V. I say no more of the motive of fame. Desire for notoriety too, and a certain mental disease, have ere this trampled on all these same contests of cruelty and torture. How many civilians does a desire for |p60 notoriety in arms bring to the sword! For the same reason they actually descend into the arena to the very wild beasts, and regard themselves as greatly improved in looks by their bites and scars. Persons, too, ere this, have hired themselves out to the flames to traverse a certain space in a burning tunic. Others have run the gauntlet of the beast-fighters’ whips11 with most enduring shoulders.

These things, blessed ones, the Lord hath permitted to be in the world not without cause, but both for our encouragement now, and for our confusion in that day (2 Tim. iv. 8), if we through dread have avoided suffering for the truth’s sake unto salvation those things which others have eagerly entered upon for vanity’s sake unto perdition.

VI. But let us say no more of these examples of endurance arising from desire of notoriety. Let us turn to the simple contemplation of ordinary human life, and learn instruction also from those accidents which have to be bravely borne, which happen whether we will or no. How often have the flames burned men alive! How often have wild beasts devoured men both in their natural forests, and in the midst of cities when they have escaped from their dens! How many have been put an end to by brigands with the sword, and by enemies even on the cross, after having first been tortured, ay, and finally disposed of with every kind of insult! One will even suffer for the sake of a man 12 what he hesitates to undergo in the cause of God. On this point, indeed, even the present times may furnish us with proof, when so many persons of dignity are meeting with deaths never dreamt of for them in view of their family, rank, bodily condition and age—and all in the cause of a man, being punished either by himself if they have acted against him, or by his opponents if they have ranged themselves on his side.

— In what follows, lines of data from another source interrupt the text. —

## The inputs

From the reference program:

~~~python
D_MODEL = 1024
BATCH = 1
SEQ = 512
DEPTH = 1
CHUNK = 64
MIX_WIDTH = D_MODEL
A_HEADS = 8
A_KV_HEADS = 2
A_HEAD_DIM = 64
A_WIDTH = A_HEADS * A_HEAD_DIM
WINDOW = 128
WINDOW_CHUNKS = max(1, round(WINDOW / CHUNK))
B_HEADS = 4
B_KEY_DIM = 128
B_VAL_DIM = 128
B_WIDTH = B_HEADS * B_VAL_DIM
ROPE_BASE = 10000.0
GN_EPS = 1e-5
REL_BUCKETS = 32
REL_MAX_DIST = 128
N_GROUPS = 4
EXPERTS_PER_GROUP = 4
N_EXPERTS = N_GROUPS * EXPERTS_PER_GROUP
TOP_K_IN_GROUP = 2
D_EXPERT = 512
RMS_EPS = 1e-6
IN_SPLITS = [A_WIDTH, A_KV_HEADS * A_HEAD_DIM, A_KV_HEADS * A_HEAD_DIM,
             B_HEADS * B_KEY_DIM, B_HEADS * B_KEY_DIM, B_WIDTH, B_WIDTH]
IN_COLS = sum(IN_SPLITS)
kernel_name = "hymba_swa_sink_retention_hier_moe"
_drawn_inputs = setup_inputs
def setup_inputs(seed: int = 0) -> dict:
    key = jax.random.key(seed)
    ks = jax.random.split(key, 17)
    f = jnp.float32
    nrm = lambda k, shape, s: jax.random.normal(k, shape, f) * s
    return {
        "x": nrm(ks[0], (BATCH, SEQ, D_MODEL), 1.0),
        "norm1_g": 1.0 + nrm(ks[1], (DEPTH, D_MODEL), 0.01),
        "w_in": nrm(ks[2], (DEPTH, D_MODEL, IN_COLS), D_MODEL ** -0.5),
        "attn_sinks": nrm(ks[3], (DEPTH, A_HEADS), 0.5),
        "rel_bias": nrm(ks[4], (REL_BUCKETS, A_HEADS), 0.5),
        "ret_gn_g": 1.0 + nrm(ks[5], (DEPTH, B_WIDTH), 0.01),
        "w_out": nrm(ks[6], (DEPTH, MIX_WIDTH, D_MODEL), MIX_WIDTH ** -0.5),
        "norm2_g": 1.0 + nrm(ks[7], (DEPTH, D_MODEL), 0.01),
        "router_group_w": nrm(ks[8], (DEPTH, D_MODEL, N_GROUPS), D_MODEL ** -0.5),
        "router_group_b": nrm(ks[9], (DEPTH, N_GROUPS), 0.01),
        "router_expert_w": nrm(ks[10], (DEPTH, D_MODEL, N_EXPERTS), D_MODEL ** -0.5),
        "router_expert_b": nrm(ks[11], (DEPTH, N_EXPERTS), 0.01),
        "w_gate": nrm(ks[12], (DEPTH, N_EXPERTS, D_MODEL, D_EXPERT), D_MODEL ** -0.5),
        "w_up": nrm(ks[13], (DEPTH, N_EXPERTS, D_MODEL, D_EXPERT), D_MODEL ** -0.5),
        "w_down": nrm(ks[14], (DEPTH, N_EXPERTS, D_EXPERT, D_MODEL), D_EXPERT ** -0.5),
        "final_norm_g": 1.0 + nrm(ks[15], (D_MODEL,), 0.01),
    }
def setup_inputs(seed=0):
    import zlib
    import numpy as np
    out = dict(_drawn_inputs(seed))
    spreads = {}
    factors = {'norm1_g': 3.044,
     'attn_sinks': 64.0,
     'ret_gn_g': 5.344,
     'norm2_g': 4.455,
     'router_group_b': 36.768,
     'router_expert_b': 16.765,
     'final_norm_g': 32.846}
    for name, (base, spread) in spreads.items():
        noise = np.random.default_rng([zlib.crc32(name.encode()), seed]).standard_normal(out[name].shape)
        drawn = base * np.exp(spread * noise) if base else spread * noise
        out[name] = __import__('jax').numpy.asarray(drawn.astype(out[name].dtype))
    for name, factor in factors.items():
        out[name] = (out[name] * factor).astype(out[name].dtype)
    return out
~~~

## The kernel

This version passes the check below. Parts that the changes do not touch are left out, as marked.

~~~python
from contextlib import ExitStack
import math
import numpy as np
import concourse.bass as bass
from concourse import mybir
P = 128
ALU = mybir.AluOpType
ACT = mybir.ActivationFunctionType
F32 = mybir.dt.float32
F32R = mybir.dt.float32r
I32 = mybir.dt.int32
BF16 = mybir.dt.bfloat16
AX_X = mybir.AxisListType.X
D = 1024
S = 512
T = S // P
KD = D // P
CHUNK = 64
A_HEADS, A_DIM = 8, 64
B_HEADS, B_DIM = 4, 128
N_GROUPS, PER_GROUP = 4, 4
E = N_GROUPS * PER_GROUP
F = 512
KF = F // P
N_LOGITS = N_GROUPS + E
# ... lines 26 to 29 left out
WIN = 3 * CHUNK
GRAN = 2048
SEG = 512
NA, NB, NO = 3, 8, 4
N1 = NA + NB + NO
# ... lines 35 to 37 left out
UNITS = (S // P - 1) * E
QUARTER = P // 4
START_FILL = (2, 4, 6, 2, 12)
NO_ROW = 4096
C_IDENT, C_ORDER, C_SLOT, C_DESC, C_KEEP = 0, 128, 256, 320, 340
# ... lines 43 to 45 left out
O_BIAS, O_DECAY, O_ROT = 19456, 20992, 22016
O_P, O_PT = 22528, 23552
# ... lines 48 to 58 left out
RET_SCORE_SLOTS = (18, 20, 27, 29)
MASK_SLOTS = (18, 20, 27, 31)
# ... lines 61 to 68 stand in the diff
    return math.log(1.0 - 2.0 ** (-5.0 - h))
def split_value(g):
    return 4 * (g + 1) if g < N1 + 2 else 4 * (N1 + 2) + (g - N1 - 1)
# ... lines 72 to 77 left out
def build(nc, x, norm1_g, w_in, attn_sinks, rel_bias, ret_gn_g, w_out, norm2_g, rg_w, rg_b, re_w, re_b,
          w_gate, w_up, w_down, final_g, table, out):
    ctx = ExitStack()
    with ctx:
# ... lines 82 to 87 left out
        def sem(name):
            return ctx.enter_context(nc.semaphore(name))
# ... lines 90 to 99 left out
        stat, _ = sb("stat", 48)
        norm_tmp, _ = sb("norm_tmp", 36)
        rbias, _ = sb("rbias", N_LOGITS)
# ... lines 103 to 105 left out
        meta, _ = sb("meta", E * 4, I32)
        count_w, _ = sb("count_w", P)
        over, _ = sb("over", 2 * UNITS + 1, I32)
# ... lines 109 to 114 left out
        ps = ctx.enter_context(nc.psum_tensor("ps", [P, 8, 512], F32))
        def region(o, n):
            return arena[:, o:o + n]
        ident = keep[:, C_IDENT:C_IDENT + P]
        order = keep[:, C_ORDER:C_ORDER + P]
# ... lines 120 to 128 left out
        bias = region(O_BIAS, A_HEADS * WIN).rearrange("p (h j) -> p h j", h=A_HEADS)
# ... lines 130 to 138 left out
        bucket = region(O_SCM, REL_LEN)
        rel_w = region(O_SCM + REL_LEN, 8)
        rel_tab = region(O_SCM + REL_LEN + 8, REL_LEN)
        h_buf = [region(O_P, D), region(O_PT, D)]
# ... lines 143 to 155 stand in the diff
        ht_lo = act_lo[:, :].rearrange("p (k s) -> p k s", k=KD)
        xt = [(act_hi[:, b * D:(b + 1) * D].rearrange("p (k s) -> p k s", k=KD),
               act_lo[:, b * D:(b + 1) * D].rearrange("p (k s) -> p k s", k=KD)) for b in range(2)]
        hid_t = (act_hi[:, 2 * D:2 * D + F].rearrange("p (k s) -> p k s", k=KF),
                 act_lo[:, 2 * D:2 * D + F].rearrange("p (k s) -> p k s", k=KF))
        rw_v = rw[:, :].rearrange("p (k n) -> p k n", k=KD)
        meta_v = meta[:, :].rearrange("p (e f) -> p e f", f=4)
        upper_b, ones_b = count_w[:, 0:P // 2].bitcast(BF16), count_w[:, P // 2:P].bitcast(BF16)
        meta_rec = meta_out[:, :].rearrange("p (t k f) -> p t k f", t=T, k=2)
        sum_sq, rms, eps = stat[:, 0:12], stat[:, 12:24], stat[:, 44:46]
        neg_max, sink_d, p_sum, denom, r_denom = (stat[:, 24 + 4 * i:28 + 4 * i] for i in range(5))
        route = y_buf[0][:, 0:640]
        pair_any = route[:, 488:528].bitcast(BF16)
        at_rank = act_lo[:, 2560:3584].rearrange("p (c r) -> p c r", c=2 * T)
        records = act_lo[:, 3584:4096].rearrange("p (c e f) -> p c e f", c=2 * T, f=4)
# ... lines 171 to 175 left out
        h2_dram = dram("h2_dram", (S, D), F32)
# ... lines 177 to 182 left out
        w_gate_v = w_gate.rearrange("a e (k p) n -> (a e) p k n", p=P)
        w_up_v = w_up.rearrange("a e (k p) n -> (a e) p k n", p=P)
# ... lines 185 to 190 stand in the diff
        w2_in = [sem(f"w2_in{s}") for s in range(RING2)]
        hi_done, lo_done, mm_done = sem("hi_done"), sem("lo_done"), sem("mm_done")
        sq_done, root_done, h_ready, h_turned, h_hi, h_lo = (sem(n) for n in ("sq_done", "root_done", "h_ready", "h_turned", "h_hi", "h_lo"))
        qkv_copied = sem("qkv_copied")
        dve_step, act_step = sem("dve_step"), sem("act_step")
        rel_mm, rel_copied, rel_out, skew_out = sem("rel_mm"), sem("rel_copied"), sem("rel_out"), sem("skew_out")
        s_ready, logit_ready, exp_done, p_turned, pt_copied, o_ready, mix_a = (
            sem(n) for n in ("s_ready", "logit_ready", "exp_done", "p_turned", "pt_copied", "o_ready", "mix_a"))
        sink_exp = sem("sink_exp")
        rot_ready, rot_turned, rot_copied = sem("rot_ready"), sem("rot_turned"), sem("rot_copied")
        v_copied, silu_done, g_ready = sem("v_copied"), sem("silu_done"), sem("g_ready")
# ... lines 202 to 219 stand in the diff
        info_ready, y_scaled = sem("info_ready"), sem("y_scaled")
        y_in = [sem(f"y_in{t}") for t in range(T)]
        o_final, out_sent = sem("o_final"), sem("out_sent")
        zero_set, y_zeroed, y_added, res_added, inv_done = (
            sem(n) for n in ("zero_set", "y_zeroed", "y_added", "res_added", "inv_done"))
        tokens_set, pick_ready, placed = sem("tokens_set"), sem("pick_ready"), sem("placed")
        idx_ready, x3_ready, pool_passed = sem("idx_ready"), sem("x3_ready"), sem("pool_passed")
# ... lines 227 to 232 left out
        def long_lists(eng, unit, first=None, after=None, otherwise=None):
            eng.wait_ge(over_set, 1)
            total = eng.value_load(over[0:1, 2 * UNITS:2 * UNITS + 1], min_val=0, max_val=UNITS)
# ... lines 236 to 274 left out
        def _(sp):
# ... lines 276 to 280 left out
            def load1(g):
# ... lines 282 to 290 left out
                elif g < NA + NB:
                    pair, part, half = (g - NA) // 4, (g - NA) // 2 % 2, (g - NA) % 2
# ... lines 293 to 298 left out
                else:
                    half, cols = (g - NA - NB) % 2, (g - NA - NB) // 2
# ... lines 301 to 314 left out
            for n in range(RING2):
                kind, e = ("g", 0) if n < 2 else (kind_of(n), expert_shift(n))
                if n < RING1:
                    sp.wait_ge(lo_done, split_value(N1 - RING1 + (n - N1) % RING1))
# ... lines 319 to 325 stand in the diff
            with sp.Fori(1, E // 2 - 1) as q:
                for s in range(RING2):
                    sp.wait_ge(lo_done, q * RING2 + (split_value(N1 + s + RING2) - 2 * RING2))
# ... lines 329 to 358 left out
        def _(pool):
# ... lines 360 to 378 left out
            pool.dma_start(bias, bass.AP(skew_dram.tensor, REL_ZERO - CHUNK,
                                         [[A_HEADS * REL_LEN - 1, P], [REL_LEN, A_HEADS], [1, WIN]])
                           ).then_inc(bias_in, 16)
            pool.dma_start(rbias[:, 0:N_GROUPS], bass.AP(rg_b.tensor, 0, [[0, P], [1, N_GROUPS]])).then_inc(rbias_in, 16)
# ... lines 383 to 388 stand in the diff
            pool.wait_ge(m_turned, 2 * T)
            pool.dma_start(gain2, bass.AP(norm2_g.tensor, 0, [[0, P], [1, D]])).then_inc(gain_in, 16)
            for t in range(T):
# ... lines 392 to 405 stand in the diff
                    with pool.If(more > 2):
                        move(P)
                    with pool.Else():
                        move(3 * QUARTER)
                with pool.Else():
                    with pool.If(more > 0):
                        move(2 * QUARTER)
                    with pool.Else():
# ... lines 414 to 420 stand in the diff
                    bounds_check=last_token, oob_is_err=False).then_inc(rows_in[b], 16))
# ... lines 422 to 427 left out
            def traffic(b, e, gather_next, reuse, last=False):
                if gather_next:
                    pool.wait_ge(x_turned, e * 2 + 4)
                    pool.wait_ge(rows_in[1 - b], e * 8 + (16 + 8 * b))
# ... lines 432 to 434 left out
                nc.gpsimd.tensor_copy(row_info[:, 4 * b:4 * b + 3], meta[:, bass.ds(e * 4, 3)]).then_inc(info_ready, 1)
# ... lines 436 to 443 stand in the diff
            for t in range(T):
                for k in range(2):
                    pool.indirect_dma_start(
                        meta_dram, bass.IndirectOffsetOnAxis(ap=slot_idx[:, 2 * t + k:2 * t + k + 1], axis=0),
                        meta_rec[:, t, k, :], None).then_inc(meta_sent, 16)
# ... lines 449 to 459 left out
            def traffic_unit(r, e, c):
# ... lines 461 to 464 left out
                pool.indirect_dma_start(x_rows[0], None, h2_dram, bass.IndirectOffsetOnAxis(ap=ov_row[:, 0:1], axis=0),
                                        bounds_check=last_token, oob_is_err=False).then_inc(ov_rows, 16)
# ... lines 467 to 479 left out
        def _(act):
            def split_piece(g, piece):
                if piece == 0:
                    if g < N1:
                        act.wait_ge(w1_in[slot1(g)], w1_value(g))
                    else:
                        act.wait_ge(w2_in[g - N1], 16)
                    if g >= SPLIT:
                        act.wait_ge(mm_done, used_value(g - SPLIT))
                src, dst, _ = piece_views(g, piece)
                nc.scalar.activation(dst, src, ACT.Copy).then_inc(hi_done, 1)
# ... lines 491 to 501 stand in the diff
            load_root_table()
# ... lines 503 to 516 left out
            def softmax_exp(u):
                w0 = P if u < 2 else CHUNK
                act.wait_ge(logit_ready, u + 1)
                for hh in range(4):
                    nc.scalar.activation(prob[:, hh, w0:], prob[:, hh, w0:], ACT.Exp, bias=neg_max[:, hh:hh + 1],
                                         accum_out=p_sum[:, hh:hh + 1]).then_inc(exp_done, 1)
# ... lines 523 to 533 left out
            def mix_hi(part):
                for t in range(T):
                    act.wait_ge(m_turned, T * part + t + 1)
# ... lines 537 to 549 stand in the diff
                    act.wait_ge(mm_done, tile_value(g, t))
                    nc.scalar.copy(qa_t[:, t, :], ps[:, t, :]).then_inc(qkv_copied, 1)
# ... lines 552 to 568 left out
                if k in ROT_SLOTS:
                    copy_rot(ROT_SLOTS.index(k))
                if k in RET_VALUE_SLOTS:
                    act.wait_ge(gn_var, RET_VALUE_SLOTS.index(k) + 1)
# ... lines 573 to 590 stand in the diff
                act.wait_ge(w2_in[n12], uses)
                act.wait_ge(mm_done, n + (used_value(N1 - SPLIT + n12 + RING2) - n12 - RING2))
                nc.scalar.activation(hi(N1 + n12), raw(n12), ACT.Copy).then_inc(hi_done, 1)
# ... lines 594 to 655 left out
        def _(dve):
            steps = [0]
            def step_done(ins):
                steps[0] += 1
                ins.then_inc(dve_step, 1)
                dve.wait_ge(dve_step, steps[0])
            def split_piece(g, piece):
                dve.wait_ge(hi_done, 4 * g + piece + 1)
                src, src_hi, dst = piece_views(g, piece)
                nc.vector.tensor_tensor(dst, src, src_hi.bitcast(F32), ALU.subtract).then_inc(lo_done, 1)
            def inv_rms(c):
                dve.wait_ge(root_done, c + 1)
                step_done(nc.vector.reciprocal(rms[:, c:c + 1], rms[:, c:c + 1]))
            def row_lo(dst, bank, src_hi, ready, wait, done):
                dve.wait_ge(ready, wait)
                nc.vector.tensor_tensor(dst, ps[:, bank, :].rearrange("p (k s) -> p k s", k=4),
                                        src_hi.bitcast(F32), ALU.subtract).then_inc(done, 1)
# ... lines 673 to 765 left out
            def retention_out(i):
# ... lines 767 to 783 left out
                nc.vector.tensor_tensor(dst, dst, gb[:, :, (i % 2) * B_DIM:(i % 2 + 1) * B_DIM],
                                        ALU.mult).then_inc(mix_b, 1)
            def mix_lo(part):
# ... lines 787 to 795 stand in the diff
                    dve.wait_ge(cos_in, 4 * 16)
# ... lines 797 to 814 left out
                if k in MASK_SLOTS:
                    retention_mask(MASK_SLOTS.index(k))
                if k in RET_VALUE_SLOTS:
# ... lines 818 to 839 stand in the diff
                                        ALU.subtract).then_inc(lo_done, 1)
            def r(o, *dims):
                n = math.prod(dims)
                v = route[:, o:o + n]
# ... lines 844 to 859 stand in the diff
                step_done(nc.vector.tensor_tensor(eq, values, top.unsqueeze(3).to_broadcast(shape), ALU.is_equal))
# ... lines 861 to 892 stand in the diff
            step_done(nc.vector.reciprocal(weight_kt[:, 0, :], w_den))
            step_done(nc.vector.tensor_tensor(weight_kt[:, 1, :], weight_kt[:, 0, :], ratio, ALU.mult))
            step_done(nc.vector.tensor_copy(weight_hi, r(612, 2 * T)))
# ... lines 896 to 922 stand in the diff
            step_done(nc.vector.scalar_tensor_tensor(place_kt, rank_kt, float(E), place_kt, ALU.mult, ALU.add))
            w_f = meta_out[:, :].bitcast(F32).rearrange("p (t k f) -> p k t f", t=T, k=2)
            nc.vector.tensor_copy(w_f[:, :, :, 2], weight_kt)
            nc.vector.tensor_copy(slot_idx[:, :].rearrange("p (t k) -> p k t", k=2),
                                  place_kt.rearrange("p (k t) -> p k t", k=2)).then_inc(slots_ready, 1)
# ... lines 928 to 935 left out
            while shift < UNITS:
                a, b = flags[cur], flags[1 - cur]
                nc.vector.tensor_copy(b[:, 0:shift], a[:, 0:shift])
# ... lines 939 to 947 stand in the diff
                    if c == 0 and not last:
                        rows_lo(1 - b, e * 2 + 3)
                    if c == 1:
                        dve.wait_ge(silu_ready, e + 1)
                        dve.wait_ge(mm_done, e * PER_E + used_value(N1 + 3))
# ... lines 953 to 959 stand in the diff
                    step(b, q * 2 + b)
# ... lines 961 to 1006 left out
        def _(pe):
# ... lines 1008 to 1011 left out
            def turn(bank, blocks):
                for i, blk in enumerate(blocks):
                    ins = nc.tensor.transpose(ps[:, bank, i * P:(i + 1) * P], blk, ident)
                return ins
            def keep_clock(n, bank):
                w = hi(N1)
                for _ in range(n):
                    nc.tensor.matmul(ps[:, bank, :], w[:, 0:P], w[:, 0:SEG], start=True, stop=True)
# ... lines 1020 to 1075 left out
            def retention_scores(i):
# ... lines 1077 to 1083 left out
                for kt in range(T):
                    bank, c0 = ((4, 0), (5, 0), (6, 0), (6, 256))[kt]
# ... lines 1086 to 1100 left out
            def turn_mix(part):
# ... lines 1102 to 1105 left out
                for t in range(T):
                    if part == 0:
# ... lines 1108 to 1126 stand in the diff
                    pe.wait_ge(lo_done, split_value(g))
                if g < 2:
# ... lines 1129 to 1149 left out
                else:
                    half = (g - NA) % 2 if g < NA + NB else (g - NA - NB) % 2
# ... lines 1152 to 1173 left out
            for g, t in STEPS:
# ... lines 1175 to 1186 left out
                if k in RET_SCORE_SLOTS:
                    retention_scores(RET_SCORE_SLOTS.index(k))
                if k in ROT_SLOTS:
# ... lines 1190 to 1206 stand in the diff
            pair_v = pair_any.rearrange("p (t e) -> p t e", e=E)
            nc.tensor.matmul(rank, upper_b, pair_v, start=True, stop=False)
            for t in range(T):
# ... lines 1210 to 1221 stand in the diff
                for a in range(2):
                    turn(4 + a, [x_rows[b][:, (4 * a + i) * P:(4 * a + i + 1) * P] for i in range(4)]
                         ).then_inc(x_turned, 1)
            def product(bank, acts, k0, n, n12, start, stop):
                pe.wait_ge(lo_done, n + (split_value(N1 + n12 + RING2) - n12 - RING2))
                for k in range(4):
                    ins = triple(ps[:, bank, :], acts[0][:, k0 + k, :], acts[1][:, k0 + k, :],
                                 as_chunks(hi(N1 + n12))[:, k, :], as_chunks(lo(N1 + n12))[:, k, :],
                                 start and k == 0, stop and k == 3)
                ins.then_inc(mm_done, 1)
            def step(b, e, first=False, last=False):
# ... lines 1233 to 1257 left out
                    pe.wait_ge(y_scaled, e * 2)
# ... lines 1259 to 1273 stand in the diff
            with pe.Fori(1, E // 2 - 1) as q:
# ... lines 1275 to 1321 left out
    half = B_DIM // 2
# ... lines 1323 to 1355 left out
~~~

Notes have been placed here at the end with a single numbering for ease of reading

1. p. 51 n 1. Tertullian’s use of “martyrs” for those who were destined to suffer, but had not yet done so, is in accordance with the Greek use of the word. See above, p. 45. They were “wit­nesses.” Later a distinction was drawn between those witnesses who suffered but escaped death (“ confessors “) and those who paid the extreme penalty (“ martyrs “).

2. p.53 n. 1. On this custom see above, pp. 21, 39, 46.

3. p.54 n.1 The reference is to the Vow of Renunciation at Baptism, for the various forms of which see Bright, Sermons of St. Leo, note 78, page 187.

4. p.55 n.1 These words contain a reference to the recreation walk planted with trees, and to the athletic and intellectual contests in the stadium and the Porch or school of Stoic philosophers. These are contrasted with Him Who is the true “Way” (John xiv. 6).

5. p55 n.2 In the Baptismal Vow of Obedience. The metaphor of the Christian soldier comes from 2 Tim. ii. 3, 4.

6. p.56 n.1 A movement in which the soldiers interlocked their shields over their heads, so as to resemble the shell of the tortoise (testudo).

7. p.56 n.2. The metaphor throughout this passage is that of the palæstra,

8. p.57 n. 1. It will have been noticed that the martyrs’ prison is viewed under five different aspects: It is first the house of the devil, the abode of criminals, and yet to be the scene of the devil’s discomfiture (chap. i.) secondly, it is a place of safety or watching (chap. ii.) thirdly, it is a retreat (chap. ii.); fourthly, a place for military training (chap. iii.) ; and fifthly, a wrestling­school.

9. p.57 n. 2. Compare the case of Blandina, p. 37.

10. p.59 n. 1 Her name was Leæna: see Pliny, Hist. Nat. vii. 23; Pausanias, i. 23.

11. p.60 n.1 See above, p. 36, and below, p. 73.

12. p.60 n.2 An emperor, for instance, or a usurper. The following words refer to the ruthless punishment inflicted by Severus on the followers of his rivals, Albinus in the west, and Niger in the east, in the earlier years of his reign; Spartian, Severus, 12; Dion. Cass. lxxv. 8, lxxvi. 4; Herodian, iii. 8, 12.